USD/CAD sharply reverses from a fresh yearly high (1.3833); however, an increase in the US Personal Consumption Expenditure (PCE) Price Index may maintain the exchange rate as the Federal Reserve chases a restrictive policy.
The recent rally in USD/CAD appears to be stalling following the clearing of the July 2020 hike (1.3646). This is due to the reverse in the Relative Strength Index (RSI) from an extreme reading, with the move below 70 in the oscillator raising the scope for a more significant pullback in the exchange rate as a textbook sell signal takes shape.
However, the update to the US PCE may produce a bullish reaction in the USD as the core reading. The Fed’s preferred gauge for inflation per annum is expected to increase to 4.7% in August from 4.6% the month prior.
The Federal Open Market Committee (FOMC) may be forced to maintain its approach to tackling inflation by signs of constant price growth as the central bank chases a restrictive policy.

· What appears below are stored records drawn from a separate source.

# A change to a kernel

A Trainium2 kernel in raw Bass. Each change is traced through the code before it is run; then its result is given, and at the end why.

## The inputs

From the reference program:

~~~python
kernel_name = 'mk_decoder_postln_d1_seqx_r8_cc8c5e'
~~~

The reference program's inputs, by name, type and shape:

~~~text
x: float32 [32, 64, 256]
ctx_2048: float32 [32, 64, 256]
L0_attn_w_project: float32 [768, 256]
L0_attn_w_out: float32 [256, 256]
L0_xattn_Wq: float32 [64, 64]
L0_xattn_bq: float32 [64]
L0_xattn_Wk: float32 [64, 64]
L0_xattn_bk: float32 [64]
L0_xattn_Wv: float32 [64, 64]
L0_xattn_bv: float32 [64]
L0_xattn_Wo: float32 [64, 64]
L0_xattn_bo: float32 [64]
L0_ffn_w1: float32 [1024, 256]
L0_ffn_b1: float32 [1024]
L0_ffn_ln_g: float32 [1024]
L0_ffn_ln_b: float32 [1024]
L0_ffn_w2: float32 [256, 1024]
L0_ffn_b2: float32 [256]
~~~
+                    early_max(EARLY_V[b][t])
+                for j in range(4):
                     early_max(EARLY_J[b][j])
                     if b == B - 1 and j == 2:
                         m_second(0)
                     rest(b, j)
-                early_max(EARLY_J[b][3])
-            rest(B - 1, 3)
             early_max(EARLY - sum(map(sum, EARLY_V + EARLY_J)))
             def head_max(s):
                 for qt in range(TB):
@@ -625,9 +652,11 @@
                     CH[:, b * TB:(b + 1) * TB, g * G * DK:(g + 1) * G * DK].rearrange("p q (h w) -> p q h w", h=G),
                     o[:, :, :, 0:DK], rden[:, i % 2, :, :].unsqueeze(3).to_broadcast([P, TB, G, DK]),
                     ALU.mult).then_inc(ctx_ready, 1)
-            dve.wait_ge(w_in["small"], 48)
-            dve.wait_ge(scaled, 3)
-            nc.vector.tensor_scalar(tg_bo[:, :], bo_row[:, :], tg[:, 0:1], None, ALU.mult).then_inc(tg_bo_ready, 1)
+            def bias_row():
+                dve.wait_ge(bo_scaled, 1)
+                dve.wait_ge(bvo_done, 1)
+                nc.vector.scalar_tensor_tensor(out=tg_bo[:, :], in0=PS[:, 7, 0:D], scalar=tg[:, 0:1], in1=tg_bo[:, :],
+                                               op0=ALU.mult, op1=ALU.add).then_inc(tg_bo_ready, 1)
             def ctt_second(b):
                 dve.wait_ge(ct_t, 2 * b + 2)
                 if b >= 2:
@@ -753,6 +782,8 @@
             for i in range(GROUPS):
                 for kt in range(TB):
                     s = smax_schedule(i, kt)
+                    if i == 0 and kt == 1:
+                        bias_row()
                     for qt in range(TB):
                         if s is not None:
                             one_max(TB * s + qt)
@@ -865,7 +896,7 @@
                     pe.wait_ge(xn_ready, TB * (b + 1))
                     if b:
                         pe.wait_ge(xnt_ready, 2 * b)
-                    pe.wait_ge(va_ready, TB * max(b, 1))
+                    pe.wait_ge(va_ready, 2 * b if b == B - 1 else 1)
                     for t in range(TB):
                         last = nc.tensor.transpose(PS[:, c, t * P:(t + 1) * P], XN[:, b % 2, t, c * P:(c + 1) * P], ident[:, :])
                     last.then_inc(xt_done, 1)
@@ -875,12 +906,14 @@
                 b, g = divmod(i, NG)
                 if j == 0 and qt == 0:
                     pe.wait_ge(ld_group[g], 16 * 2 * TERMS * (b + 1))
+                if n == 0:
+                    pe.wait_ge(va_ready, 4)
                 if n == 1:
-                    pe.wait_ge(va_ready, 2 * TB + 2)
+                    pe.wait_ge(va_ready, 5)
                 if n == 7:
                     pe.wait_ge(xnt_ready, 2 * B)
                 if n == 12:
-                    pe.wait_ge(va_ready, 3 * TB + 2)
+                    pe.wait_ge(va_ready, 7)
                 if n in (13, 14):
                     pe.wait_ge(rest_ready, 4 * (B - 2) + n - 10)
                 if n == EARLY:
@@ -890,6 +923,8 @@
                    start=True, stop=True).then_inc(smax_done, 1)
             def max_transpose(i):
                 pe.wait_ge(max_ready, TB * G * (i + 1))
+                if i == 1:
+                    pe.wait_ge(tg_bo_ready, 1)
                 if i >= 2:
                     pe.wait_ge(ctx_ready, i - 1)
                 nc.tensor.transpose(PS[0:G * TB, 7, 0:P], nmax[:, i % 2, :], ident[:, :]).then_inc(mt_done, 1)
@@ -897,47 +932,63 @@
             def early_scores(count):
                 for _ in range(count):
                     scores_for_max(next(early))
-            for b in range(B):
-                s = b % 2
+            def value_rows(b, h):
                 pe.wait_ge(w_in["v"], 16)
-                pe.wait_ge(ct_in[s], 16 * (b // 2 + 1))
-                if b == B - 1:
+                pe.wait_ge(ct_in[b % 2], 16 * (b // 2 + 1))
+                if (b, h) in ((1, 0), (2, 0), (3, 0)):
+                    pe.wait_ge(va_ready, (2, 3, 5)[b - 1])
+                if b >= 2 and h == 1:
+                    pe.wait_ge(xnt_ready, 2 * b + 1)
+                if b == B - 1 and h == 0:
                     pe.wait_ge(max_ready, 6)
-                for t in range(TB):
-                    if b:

The USD may persistently stay ahead of the CAD due to the reflection of a steeper path for the Fed Fund rate by the Summary of Economic Projections (SEP). Furthermore, USD/CAD may show a bullish trend for the rest of the year as the Bank of Canada (BoC) seems to be on track to implement smaller rate hikes in the subsequent months.
The BoC might be encouraged to wind down its hiking cycle by the recent slowdown in Canada’s Consumer Price Index (CPI). This is because officials expect the economy to regularize in the second half of this year.
Until Governor Tiff Macklem and Co’s meeting on October 26, where the central bank is expected to release the updated Monetary Policy Report (MPR), developments coming out of the US may influence USD/CAD.
Market participants calculate the probability of another 75bp Fed rate hike. Still, a further advance in the exchange rate may fuel the tilt in retail sentiment like the behavior shown earlier this year.